It's About Process Not Outcomes or What Football Taught Me
Two of the greatest life lessons I ever learned believe it or not came early in my amateur football coaching career. They were to have a profound effect on my philosophy of life thereafter.
So, if you can bear with me and allow my propensity to perhaps over-romanticize my 25 years as a football coach, I promise there is a lesson(s) here. You don't even have to like the sport.
To be perfectly honest, when I first started out as a football coach, I thought that it was all about me and that my worth as a coach and upon reflection perhaps even as a man would be measured by the number of games I won versus the number lost. Yes, how I defined myself back then came down to my win-loss record. A pretty narrow definition of what constitutes a self-accepting man, not to mention its complete lack of consideration for the needs of the players.
For a while I just didn't get it and it went on this way for the first few years that I coached. And although the end of those early seasons brought some success and satisfaction, I was always left with this empty feeling and the thought that there was something missing from my coaching, but what was it?
I am not exactly sure how it happened but the fact that it did is what really matters most. When the light finally came on, let's say one dark and stormy winter night in the off-season, I realized that coaching had little to do with me and everything to do with the boys. Most importantly, I learned that my purpose for being there was to use football as a vehicle to grow young men. It was about focusing my efforts to guide and support my players in becoming the very best that they could be as individual players within a team environment. And a part of that was about instilling in them the kind of values and way of operating that would carry them well beyond their football playing days. It of course made perfect sense and I kicked myself for not comprehending this simple but profound truth sooner. I shook my head in disbelief for having bought into the societal norm that to often judges our worth by our wins and losses.
When I began to think about how to translate and action this with the boys, it occurred to me that if it was not about winning as an outcome than what it must be about is process, the process of growing through experience and education, in fact a journey and not a destination.

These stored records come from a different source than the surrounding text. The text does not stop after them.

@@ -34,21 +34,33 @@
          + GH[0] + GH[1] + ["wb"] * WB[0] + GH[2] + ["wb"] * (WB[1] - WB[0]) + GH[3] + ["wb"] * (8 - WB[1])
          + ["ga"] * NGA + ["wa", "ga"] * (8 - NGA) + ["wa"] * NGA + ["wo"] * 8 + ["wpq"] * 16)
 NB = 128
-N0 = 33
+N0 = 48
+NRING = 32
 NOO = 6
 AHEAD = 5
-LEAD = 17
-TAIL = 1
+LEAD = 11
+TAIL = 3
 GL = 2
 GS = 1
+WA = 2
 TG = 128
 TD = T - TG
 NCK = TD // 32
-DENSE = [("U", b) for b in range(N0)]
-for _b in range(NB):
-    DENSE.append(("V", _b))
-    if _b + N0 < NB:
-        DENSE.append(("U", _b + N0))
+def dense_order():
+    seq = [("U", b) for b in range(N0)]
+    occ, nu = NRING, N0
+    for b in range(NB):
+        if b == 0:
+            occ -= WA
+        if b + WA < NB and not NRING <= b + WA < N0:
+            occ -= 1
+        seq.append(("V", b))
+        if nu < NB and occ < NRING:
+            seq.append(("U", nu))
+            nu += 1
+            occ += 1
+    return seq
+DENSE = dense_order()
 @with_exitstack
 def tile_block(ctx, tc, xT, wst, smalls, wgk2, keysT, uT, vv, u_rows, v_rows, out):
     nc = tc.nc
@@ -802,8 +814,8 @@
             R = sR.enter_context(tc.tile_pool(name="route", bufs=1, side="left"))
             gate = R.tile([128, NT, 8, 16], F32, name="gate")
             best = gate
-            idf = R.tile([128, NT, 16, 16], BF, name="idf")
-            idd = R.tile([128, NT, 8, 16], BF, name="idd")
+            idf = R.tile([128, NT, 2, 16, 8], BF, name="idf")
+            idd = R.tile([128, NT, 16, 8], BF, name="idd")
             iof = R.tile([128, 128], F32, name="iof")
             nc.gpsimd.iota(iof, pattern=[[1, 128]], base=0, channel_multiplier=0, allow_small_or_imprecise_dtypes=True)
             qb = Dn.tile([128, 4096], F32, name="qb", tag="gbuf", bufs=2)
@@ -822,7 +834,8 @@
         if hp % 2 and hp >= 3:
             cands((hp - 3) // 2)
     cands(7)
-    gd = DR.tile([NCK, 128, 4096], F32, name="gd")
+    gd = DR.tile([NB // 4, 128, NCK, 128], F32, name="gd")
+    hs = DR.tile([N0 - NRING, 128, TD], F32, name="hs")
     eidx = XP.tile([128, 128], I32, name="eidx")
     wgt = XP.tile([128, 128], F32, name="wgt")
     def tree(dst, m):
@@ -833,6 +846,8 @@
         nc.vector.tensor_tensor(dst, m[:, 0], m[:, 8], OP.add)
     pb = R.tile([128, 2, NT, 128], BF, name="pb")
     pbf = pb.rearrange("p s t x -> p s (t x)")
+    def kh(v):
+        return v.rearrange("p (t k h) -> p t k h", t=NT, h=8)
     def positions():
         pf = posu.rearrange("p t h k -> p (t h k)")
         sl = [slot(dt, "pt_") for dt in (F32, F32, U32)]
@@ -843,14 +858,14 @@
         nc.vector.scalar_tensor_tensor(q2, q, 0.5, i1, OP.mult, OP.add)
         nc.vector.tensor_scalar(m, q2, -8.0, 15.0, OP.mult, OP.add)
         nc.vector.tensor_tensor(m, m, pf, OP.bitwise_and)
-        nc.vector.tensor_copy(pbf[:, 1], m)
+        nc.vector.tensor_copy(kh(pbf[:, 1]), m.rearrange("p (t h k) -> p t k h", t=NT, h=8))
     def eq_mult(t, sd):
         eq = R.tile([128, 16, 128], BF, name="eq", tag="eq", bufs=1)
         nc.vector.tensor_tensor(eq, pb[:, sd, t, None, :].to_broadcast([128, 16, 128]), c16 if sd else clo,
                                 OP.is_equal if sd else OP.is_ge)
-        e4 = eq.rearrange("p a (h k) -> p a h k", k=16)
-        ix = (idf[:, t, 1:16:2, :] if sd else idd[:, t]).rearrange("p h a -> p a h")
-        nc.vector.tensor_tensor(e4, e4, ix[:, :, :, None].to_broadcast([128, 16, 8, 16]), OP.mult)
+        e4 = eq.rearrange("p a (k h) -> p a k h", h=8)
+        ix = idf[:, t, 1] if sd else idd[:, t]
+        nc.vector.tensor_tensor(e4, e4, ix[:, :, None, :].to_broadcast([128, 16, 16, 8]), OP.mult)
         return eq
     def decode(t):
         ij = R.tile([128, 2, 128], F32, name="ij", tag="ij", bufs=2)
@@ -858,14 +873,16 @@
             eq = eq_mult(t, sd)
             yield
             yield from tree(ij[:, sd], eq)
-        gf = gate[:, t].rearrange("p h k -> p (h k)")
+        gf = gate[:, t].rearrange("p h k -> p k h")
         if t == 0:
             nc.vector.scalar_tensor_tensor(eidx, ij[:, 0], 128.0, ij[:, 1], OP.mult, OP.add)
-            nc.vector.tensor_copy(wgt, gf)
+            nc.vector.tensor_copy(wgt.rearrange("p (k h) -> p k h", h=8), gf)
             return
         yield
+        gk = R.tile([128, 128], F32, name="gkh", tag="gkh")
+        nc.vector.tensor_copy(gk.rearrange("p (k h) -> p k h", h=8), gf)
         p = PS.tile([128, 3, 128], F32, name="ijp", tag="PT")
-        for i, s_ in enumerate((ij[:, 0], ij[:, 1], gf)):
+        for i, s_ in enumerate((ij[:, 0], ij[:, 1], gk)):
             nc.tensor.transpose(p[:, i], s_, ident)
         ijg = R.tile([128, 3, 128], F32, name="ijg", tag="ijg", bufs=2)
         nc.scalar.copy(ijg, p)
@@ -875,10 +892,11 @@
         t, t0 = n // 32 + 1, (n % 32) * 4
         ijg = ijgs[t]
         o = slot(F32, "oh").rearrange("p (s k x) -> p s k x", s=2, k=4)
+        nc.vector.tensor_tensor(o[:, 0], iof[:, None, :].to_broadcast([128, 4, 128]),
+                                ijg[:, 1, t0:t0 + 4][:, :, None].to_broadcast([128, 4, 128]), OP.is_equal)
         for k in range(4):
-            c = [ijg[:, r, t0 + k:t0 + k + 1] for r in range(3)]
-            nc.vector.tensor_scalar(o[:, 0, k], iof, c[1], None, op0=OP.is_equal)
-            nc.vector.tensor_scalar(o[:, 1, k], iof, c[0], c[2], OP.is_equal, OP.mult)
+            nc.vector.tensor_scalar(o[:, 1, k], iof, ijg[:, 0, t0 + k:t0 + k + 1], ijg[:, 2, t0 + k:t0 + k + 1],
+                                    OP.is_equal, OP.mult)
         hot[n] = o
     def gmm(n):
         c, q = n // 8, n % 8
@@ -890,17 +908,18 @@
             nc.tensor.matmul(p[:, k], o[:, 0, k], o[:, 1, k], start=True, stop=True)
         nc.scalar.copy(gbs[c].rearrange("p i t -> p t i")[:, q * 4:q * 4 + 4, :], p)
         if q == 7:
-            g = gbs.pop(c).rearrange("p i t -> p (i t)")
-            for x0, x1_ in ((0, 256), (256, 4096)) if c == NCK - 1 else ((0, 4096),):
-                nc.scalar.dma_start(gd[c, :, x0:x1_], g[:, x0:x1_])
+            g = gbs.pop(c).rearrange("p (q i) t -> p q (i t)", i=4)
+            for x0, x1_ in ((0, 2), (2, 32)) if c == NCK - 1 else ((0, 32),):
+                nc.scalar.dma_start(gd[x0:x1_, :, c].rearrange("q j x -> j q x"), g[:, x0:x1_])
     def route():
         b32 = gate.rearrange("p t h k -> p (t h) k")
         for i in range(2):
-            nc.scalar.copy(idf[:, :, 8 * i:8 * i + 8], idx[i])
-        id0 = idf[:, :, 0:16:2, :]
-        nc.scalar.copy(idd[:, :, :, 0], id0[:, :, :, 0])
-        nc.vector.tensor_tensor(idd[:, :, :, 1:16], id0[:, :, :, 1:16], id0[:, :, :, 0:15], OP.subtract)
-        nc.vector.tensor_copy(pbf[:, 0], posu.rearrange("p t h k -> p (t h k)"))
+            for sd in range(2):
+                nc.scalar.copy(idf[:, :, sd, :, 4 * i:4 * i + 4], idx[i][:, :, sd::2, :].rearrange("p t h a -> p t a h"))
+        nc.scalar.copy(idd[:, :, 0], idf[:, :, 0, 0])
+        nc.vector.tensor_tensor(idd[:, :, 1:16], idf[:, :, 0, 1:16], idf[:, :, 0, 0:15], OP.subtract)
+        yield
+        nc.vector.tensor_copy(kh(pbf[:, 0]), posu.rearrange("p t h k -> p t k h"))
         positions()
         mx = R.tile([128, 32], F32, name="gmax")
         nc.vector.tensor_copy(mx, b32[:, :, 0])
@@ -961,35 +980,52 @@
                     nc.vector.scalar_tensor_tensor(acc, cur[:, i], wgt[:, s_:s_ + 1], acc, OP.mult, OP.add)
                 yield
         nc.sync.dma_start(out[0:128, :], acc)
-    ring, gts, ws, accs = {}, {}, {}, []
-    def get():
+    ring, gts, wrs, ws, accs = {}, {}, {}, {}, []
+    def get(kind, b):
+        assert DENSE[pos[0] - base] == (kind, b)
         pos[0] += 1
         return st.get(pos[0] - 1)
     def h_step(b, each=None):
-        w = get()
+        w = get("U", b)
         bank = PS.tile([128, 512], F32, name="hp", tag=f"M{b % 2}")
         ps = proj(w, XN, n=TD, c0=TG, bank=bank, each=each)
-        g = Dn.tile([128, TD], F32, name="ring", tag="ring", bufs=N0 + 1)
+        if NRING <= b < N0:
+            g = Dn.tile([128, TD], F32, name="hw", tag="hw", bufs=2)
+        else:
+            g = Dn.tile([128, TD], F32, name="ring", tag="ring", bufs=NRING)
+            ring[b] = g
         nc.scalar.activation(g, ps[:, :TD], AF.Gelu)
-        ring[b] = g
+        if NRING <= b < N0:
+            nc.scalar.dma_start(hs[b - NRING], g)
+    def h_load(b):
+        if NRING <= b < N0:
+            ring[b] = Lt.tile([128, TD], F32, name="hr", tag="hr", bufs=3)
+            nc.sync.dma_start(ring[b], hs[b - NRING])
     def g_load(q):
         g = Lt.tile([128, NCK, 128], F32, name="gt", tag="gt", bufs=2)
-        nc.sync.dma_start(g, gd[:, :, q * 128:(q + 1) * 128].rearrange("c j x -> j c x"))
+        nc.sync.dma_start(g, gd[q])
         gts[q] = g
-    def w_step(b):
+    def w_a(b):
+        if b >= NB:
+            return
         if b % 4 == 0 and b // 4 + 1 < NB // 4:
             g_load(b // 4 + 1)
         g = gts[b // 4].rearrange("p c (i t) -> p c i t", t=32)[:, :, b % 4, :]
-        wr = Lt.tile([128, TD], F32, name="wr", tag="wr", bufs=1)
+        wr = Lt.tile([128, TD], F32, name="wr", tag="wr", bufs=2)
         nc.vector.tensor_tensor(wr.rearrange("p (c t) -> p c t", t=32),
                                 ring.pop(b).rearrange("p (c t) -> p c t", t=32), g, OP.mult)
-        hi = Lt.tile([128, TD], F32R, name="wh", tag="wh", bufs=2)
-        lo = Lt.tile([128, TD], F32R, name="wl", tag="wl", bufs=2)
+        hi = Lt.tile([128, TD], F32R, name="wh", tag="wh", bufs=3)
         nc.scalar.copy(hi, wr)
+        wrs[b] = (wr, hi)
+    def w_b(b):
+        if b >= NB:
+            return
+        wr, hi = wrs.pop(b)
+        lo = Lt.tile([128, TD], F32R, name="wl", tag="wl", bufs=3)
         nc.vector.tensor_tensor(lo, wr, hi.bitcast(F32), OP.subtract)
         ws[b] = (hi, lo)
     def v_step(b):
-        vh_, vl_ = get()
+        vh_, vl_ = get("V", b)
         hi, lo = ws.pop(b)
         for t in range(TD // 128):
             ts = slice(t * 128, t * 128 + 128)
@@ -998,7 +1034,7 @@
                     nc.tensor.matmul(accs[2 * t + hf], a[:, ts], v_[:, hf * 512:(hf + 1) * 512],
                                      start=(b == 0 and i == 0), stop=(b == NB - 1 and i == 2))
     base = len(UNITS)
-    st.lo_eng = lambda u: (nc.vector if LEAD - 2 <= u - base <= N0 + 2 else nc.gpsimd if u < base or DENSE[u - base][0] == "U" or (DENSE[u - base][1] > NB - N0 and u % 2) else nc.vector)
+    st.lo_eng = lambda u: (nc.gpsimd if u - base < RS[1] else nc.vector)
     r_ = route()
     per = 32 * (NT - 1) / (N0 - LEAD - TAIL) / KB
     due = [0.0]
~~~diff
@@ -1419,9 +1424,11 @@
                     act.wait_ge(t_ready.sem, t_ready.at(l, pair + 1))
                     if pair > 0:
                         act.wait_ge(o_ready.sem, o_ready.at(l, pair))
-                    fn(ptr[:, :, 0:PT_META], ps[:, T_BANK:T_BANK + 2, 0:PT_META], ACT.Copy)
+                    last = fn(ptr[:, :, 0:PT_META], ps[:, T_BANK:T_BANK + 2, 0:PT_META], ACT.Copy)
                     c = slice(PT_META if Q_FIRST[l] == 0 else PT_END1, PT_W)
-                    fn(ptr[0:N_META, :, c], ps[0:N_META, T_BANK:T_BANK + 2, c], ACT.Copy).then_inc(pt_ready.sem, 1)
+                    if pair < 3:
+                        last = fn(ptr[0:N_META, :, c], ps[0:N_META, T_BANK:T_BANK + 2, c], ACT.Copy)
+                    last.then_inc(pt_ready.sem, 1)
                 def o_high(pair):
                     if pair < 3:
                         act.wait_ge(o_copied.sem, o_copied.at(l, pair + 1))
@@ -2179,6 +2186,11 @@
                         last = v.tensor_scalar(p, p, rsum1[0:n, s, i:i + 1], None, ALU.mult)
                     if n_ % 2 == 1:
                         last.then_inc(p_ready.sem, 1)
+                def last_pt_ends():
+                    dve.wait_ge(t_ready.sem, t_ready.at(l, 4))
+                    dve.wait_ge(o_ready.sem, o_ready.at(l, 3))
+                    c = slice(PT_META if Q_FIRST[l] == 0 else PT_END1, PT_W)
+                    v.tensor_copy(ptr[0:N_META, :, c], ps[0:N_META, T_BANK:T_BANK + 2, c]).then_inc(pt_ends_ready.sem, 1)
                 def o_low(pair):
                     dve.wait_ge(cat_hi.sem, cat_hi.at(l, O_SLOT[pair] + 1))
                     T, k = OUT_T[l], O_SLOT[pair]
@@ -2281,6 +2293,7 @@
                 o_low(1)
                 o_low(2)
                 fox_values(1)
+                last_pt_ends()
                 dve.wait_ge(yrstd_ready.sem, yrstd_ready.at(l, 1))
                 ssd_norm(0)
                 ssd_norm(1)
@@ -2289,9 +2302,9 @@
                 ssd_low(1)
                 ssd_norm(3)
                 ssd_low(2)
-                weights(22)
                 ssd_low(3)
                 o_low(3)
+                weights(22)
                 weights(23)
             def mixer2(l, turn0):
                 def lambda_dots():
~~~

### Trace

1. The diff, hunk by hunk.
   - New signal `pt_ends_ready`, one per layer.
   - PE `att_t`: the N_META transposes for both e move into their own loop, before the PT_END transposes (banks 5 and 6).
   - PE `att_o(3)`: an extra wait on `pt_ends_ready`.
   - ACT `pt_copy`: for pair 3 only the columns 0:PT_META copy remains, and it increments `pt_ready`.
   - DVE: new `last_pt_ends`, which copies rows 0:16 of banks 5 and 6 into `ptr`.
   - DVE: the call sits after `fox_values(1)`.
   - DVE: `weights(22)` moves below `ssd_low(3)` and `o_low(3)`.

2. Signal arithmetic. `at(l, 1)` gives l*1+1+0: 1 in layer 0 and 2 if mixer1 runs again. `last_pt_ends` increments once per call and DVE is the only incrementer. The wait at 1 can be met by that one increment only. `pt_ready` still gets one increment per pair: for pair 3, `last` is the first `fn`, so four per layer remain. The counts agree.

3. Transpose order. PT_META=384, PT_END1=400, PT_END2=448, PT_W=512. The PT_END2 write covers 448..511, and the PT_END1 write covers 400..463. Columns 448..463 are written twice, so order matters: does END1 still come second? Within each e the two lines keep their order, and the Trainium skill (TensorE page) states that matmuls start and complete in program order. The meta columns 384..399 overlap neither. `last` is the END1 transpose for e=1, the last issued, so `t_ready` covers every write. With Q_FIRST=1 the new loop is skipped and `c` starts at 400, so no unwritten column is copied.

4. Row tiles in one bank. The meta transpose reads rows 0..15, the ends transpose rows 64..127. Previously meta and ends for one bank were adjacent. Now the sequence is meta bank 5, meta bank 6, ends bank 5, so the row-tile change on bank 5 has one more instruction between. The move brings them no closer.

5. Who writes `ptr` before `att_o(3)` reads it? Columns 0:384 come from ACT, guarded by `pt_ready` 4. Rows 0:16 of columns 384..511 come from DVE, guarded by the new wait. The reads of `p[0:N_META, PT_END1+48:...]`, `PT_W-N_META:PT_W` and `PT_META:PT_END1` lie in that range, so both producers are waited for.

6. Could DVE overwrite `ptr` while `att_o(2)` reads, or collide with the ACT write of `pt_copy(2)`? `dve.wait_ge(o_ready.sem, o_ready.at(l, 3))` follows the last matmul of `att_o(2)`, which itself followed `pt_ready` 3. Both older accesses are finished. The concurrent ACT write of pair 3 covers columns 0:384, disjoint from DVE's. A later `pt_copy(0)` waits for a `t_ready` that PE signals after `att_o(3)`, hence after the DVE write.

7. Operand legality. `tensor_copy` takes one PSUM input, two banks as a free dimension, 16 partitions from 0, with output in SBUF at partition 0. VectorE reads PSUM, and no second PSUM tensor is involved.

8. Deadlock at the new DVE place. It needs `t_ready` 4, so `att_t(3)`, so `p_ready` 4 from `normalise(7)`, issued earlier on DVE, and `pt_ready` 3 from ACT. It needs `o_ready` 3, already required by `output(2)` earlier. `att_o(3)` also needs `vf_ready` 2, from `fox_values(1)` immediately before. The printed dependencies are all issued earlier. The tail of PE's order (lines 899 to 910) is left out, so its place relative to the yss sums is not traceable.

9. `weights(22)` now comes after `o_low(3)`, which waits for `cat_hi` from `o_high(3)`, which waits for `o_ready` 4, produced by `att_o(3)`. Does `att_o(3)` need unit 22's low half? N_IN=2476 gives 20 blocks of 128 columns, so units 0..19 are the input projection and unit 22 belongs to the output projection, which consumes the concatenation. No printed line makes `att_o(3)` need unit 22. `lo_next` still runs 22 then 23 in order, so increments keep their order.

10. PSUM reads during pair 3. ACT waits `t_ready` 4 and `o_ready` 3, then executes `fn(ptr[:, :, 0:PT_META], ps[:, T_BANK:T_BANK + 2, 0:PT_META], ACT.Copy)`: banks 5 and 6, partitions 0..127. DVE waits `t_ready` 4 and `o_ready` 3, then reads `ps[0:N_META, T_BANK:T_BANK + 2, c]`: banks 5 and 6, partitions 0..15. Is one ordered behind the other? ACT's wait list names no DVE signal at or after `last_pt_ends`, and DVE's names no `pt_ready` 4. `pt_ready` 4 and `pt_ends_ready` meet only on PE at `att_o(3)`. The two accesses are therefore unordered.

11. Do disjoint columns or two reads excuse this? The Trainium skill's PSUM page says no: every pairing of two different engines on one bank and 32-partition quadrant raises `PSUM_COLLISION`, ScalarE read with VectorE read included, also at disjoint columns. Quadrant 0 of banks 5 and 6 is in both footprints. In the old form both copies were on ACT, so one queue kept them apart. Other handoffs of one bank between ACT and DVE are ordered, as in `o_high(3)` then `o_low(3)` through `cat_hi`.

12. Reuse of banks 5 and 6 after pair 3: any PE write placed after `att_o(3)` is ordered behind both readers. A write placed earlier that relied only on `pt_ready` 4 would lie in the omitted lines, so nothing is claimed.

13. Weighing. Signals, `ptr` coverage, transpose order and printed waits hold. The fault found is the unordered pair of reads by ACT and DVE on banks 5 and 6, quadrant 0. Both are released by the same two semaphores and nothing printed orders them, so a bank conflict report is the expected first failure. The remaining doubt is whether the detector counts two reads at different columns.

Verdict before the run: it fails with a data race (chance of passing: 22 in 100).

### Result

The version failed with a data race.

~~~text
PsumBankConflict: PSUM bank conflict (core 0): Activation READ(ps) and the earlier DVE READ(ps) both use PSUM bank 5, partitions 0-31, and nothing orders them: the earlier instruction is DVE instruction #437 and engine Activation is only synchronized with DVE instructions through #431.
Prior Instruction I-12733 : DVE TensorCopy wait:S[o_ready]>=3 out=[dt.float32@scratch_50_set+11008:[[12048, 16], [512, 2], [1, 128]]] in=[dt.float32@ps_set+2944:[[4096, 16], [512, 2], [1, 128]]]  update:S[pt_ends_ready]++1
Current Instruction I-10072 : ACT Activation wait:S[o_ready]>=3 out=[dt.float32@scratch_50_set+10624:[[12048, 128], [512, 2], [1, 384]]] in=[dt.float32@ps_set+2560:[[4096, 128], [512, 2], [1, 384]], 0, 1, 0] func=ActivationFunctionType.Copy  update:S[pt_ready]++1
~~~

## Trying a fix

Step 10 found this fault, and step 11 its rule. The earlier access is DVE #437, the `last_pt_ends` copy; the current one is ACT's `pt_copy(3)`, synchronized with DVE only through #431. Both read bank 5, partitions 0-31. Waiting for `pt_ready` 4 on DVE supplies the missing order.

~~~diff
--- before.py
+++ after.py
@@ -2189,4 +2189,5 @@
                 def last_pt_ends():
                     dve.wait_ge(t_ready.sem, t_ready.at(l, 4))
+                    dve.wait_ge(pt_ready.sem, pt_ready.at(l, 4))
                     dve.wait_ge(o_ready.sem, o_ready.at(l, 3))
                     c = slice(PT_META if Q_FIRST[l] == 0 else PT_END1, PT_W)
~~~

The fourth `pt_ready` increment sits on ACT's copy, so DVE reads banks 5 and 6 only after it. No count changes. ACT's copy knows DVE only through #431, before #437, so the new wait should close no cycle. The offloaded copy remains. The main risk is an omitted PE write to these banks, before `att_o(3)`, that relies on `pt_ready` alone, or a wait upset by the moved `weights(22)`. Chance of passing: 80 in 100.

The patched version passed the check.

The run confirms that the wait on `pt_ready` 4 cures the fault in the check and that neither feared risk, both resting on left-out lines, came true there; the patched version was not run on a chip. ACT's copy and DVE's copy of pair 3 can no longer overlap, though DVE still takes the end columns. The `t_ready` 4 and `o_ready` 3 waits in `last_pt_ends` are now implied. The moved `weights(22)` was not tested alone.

When you think about it, isn't life really about the journey. How often upon reflection do you remember the awards, the trophies or the collection of souvenirs? In fact, it's those same trophies or souvenirs that remind you of the experiences that happened around them along the way. Those are the memories that endure, and those are the accumulated life events that remind us all that it is the process of living that defines our lives.
As previously stated, these two life lessons have
become a part of my philosophy of life and of course an essential part
of the way I approach my personal coaching. You can bet that when I am with my clients we are all about process, calling upon their previous life experiences to understand how they came to this place in time and creating new and meaningful experiences to add to their journey and shape a future that creates the greatest possibility for them to become the very best that they can be in the four dimensions of self and life.
As an afterthought and the irony in all this, when I applied this philosophy to my work as a football coach, with its emphasis on process and the journey, one unanticipated outcome of my actions was winning on the field.
I am grateful for the experience of football and what it along with the boys taught me about how to live my life. It has served me well ever since. If there was but one regret though, reflecting back on my years in football, it was the damage that I might have inflicted on those boys who played for my early football teams as I struggled to find my way as a coach and as it turns out in LIFE.
My thanks to all of them and for our journey together.